2) Probably this is the key point: HDFS i/o is most effected by the file
size, which is much more important than any occasional minor disk
inhomogeneities. So - the focus is on distributing and replicating files
rather than microoptimizing individual files.
On Tue, Nov 13, 2012 at 4:10 PM, Bertrand Dechoux <[EMAIL PROTECTED]>wrote:
> People are welcome to complement but I guess the answer is :
> 1) Hadoop is not running on windows (I am not sure if Microsoft made any
> statement about the OS used for Hadoop on Azure.)
> 2) files are written in one go with big blocks. (And actually, the files
> fragmentation is not the only issue. The many small files 'issue' is -in
> the end- a data fragmentation issue too and has an impact to read
> Bertrand Dechoux
> On Tue, Nov 13, 2012 at 9:30 PM, Jay Vyas <[EMAIL PROTECTED]> wrote:
>> How does HDFS deal with optimization of file streaming? Do data nodes
>> have any optimizations at the disk level for dealing with fragmented files?
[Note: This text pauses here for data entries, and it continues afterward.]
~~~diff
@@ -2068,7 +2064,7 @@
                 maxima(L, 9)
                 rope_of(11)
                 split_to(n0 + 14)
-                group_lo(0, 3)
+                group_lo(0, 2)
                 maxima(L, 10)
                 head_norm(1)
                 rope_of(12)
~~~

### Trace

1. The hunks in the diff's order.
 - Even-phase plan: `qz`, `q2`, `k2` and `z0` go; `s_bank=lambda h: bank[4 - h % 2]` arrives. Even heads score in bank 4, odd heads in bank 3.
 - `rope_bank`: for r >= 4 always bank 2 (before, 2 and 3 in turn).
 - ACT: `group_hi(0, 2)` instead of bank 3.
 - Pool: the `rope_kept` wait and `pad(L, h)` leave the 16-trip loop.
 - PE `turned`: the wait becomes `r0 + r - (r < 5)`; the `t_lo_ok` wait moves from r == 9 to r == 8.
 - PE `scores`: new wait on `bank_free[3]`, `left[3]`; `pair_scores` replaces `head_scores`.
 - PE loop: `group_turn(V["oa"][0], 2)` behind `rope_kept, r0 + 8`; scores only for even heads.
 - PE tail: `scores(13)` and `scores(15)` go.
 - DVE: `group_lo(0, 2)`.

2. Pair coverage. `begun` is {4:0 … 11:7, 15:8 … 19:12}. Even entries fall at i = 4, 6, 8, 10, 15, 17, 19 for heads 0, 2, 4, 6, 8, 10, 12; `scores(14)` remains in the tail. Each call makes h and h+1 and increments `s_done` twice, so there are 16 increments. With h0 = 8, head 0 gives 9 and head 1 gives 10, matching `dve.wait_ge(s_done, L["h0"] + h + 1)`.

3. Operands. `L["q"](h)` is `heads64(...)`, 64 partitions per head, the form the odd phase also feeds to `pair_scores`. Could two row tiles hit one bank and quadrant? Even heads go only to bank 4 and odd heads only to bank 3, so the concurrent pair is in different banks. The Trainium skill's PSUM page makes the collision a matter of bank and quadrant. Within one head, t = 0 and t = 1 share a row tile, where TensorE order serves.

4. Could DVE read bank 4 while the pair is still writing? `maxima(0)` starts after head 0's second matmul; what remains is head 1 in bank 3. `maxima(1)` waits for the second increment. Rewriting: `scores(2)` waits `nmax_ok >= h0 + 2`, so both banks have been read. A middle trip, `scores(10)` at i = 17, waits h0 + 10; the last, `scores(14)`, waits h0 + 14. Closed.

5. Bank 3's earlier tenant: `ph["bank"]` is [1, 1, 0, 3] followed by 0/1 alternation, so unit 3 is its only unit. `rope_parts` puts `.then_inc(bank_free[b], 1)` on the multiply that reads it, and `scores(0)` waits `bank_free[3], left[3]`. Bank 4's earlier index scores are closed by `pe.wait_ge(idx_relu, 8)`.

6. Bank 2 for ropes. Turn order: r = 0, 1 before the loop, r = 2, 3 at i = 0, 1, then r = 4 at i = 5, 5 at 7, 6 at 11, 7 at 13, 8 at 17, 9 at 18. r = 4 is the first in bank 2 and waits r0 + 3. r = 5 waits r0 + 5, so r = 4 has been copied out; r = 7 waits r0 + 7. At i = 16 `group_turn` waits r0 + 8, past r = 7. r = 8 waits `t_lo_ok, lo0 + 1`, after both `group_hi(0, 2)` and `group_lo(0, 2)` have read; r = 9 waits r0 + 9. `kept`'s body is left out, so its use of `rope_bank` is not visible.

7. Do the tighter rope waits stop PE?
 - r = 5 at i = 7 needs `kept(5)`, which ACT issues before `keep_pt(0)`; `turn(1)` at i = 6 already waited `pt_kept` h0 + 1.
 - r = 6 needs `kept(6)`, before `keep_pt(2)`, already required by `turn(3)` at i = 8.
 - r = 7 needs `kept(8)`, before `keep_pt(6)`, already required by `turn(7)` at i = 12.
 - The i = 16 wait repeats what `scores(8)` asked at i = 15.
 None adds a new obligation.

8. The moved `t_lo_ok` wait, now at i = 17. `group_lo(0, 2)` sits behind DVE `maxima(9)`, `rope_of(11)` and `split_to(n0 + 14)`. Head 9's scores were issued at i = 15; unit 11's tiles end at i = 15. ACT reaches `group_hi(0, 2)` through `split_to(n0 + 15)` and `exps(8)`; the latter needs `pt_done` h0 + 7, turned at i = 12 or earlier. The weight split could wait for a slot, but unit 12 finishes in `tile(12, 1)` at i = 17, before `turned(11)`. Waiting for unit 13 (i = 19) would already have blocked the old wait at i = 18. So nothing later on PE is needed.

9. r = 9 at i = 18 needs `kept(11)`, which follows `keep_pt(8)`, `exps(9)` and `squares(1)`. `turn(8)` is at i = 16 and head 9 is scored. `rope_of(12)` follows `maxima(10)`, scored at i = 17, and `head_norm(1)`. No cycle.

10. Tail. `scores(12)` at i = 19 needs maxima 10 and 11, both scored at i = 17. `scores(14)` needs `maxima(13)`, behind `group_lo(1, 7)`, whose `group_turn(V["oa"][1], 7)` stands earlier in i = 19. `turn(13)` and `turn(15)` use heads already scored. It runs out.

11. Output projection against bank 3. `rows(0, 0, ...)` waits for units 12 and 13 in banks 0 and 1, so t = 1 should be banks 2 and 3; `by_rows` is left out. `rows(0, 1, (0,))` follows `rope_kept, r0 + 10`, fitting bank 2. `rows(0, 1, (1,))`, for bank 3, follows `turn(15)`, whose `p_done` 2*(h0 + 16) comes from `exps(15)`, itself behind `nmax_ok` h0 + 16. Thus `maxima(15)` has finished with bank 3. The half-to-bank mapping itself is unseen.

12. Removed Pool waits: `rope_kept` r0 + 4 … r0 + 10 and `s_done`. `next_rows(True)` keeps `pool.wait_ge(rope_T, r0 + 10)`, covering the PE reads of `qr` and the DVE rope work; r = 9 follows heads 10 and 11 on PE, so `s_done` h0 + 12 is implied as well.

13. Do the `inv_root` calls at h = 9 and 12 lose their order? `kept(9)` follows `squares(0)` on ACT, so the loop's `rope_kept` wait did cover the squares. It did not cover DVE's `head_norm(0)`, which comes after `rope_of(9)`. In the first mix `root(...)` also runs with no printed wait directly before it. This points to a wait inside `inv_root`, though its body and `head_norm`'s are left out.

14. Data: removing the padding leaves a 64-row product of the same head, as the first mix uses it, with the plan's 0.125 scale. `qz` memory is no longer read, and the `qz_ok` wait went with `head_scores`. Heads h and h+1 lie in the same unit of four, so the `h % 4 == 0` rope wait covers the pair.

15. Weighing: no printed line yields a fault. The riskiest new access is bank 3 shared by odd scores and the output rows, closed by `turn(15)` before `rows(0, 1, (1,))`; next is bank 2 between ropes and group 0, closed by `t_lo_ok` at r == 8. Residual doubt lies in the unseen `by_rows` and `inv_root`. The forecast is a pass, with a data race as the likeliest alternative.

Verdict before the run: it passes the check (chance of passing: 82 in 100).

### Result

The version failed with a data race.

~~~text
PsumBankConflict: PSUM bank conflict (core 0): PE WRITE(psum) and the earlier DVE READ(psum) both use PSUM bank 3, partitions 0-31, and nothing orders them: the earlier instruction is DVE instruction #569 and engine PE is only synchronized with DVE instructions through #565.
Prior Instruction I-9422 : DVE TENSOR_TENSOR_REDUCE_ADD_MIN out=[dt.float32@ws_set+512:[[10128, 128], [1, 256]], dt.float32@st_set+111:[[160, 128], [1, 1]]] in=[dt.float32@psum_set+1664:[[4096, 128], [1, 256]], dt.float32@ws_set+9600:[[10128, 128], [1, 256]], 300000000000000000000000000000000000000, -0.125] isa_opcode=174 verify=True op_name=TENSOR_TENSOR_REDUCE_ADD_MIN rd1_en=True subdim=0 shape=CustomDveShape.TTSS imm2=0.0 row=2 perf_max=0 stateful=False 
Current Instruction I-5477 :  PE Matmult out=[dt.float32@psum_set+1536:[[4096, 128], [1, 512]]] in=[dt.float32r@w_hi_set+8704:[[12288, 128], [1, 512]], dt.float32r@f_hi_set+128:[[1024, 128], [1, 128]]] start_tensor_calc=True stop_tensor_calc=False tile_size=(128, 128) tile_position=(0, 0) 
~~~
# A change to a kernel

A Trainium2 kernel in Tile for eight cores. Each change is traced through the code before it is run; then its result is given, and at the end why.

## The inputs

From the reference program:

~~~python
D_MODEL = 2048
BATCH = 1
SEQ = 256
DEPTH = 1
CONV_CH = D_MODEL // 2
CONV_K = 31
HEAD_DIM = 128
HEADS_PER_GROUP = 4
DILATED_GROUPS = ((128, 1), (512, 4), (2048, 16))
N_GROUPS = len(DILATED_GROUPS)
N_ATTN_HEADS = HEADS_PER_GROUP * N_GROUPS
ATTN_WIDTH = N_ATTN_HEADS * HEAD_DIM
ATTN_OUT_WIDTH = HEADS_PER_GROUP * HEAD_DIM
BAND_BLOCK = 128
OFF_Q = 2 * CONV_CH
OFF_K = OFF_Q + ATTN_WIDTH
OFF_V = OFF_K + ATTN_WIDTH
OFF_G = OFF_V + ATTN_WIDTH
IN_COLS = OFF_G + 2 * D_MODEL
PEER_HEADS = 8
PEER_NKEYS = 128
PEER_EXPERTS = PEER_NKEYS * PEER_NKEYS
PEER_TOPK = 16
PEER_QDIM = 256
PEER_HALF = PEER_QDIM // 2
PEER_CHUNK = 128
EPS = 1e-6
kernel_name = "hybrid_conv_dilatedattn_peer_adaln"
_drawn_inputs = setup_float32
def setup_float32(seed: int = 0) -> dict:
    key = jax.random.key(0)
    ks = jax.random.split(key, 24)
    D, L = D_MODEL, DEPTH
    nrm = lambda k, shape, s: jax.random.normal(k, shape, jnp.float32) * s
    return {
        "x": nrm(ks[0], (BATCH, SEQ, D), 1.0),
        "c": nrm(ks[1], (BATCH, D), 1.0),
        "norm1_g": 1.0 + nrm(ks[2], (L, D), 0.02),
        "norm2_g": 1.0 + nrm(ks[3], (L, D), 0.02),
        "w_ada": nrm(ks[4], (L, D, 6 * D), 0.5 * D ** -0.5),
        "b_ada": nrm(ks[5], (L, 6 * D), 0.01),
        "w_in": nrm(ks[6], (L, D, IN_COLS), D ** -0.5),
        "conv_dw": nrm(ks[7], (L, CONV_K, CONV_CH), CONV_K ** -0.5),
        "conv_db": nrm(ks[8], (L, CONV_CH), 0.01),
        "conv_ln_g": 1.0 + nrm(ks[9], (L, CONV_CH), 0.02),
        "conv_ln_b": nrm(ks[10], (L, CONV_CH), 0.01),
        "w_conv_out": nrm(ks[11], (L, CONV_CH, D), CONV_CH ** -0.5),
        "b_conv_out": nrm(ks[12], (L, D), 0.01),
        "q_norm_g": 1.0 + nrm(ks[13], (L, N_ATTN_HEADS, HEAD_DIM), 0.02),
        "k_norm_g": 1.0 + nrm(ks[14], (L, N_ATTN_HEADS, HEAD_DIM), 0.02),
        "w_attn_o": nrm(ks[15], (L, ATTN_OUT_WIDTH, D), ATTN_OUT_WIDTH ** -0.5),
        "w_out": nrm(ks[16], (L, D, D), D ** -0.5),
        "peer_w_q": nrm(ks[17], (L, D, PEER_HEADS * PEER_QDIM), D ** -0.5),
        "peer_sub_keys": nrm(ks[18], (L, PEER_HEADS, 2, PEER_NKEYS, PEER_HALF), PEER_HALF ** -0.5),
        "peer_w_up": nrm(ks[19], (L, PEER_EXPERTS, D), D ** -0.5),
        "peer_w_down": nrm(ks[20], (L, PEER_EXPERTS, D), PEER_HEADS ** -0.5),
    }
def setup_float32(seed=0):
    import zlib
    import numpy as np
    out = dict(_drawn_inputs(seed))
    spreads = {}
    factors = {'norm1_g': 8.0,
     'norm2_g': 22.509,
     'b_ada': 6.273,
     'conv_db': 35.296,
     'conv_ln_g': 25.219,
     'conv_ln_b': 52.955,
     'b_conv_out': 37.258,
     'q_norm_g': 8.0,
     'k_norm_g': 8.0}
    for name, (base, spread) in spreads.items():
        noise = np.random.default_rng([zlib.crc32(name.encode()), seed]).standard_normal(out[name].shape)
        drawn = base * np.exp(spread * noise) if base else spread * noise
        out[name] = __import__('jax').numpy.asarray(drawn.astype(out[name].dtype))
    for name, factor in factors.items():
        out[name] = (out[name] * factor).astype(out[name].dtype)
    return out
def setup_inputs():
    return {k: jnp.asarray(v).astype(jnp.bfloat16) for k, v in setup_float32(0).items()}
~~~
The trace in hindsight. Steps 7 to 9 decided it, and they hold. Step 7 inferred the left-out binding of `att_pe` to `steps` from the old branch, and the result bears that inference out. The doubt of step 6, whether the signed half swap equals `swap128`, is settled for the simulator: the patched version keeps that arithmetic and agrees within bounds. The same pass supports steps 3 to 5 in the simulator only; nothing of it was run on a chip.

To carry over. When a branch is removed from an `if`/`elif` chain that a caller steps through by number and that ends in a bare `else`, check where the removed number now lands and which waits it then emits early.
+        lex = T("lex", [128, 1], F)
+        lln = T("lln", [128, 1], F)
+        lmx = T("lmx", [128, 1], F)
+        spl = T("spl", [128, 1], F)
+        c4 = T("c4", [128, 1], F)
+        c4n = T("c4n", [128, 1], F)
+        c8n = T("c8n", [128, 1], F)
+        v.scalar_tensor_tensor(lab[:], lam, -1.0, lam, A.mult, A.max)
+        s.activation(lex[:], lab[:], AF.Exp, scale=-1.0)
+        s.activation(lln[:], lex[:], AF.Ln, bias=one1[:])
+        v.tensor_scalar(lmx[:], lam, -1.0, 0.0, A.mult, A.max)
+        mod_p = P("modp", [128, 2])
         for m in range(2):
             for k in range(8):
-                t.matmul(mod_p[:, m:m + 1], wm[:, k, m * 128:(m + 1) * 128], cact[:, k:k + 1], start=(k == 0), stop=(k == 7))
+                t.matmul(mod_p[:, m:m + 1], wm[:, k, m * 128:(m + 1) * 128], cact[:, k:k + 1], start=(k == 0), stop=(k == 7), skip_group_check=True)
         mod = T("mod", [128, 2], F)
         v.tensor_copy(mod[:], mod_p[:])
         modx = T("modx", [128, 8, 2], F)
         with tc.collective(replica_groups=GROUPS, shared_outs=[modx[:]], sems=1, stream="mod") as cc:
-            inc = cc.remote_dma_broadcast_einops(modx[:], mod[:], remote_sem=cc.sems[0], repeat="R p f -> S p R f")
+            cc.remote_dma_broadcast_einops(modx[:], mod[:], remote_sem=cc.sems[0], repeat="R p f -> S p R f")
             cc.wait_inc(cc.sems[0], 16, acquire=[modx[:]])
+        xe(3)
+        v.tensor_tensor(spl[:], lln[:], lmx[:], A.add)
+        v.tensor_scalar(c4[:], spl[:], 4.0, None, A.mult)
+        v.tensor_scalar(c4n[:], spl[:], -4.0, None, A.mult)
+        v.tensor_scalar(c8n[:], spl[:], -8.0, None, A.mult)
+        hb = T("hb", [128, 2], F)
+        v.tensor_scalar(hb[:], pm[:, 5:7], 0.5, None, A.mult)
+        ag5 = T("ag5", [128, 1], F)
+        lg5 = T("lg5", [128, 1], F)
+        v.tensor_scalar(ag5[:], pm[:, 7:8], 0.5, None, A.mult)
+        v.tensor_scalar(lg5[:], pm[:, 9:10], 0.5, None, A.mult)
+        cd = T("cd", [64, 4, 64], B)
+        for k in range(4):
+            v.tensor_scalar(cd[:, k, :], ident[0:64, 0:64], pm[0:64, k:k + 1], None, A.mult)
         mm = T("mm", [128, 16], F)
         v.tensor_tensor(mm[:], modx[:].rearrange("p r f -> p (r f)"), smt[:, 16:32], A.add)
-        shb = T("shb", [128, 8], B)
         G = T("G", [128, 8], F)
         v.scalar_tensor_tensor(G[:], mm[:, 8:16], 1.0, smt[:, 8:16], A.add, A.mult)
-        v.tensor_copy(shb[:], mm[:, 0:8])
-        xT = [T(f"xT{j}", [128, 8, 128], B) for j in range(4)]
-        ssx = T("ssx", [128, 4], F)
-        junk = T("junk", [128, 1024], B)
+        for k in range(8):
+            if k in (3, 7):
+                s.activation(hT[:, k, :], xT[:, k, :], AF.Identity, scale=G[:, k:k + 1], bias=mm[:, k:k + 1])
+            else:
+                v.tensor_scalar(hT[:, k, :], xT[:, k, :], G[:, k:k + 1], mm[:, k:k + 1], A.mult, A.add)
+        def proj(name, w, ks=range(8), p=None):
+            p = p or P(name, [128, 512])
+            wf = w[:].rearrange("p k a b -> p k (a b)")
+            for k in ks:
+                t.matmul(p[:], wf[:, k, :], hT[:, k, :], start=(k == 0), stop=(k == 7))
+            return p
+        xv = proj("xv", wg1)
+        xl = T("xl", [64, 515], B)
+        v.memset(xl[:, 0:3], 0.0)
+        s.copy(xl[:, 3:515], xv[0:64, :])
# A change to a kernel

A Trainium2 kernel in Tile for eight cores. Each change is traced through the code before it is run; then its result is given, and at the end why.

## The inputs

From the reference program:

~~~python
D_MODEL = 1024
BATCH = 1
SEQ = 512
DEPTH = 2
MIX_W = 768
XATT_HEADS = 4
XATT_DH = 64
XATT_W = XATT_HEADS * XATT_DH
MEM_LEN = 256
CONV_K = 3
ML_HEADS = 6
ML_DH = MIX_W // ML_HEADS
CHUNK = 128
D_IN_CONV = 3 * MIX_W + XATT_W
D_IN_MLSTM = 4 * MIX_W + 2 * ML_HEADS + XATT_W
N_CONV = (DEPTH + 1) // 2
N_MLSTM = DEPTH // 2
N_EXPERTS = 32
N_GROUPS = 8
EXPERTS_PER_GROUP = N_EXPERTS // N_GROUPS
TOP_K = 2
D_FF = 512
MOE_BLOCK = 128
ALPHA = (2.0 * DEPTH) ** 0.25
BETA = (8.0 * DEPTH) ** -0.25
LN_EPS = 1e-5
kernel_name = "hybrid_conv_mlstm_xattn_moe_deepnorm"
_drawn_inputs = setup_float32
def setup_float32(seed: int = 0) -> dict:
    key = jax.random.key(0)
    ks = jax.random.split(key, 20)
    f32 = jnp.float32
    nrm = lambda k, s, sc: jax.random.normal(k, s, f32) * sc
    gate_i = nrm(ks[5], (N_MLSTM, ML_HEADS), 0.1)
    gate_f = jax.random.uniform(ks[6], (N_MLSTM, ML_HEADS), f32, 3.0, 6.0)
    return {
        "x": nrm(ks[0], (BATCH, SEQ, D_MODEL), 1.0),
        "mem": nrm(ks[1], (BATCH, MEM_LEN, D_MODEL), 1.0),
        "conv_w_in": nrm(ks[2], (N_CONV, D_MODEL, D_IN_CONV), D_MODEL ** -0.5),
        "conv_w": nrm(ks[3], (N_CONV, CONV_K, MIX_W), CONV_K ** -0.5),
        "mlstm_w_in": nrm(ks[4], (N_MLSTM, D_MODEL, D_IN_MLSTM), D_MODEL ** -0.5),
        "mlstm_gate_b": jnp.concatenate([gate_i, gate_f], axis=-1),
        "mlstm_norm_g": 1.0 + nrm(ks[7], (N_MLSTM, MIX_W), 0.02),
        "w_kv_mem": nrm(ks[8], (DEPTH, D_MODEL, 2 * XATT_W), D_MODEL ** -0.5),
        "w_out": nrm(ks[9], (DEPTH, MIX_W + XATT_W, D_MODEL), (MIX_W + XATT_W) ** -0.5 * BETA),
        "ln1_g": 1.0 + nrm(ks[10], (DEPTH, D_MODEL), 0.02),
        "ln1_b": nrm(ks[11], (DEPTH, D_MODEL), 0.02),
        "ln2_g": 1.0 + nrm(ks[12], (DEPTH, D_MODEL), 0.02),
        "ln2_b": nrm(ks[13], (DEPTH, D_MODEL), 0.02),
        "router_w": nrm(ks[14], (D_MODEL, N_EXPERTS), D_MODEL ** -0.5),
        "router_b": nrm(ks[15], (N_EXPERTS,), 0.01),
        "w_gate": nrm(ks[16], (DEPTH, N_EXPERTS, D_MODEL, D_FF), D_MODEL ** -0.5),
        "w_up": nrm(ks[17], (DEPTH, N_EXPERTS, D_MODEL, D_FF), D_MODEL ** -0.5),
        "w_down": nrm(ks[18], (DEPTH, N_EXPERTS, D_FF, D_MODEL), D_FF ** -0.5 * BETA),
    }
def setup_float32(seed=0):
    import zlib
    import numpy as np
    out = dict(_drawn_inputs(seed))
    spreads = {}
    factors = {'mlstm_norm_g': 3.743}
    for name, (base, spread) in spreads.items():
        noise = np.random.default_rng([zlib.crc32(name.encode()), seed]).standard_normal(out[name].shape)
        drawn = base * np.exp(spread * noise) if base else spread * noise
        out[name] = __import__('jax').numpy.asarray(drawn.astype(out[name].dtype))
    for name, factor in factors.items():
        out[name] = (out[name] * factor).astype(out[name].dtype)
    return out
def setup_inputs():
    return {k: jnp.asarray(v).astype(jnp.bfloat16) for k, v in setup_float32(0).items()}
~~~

>> I assume not, but just curious if this is at all in the works, or if there
>> are java-y ways of dealing with a long running set of files in an HDFS
>> cluster. MAybe, for example, data nodes could log the amount of time spent
>> on I/O for certain files as a way of reporting wether or not
>> defragmentation needed to be run on a particular node in a cluster.
>> Jay Vyas